Years ago I had the privilege of working at Walt Disney World in Florida. Aside from the tippy top customer service skills and cultural brainwashing I went endured, I came away with a couple of interesting urban myths about the Disney machine.
One that sticks in my mind is about death. The rumour mill ran this way – even if someone had a massive coronary in the middle of Main Street USA, regardless of what the witnesses said or frankly what the pulse the person grasping their chest indicated, this person would not be declared dead until they were outside of Disney property. Why? Because no-one dies at the happiest place on earth. Got it?
This came to the forefront of my mind recently as I was discussing with a friend what my next steps were for a script project of mine.
“How long have you been pitching it?”
“About 6 months”
“6 months. And you haven’t had any interest?”
“Some interest but they haven’t followed through”
“Then put the flogger down and step away from the dead horse”
When is your script dead?
It got me thinking, when do you actually declare your script dead? Or at the very least retired. When it falls down dead at a pitch meeting? When - no matter how much you try and revive it - the premise just isn't getting interest?
If you have been pitching it and getting no where, maybe there comes a point when you take the non-performing project off your "pitchable projects" list and make room for a new one.
But when? How long is long enough to see if there is interest in your project?
To my mind I think you have to train yourself to understand when the right time to let go is FOR YOU. Sometimes you might let go too soon, sometimes too late, but hopefully you will learn when to gracefully put the script down and mumble the last rites.
After all, it might be that the script is not dead, it's just awaiting an audience.
Dead Script, Learning Experience or Tomorrows HOT option?
Dead Script Example One – Let it die and never speak of it again - Oliver Stone, or so the story goes, wrote about ten screenplays before he sold one. He never did anything with the first ten screenplays but he sure as shit learned enough from writing them to get one sold!

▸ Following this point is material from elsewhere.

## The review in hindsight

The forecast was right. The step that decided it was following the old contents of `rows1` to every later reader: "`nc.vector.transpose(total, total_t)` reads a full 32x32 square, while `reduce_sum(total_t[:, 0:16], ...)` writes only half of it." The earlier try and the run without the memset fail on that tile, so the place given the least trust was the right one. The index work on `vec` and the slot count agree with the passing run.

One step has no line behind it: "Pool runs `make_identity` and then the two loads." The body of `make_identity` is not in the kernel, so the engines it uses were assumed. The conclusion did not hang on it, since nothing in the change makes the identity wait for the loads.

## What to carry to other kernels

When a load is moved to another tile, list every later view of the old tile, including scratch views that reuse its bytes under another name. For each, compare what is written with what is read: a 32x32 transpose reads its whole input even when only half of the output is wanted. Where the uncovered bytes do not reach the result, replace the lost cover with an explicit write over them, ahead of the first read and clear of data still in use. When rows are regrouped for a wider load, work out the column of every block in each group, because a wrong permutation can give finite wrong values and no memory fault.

Dead Script Example Two – The undead scripts of the overnight success - Quentin Tarantino waited until Reservoir Dogs made him HOT property before he pulled True Romance and Natural Born Killers out his drawer. Both scripts he had tried and failed to sell before, but this time with Dogs behind him they suddenly got traction and cemented his reputation.
And as to my script, you know, I'm not entirely convinced the horse has died...perhaps it has somewhat of a gammy leg but I've not actually gone hell for leather to pitch it. If I pitch it properly and by the end of the year it's still getting as much interest as a man in grey sandals at the Lib Dem conference then I'll put it in the pre-cycle pile. Deal?
Enough about me, I want to know what are your rules around when you stop pitching a script and retire it? Do you have any stead fast ways of knowing whether you should invest time and pitching opportunities in it? Care to share?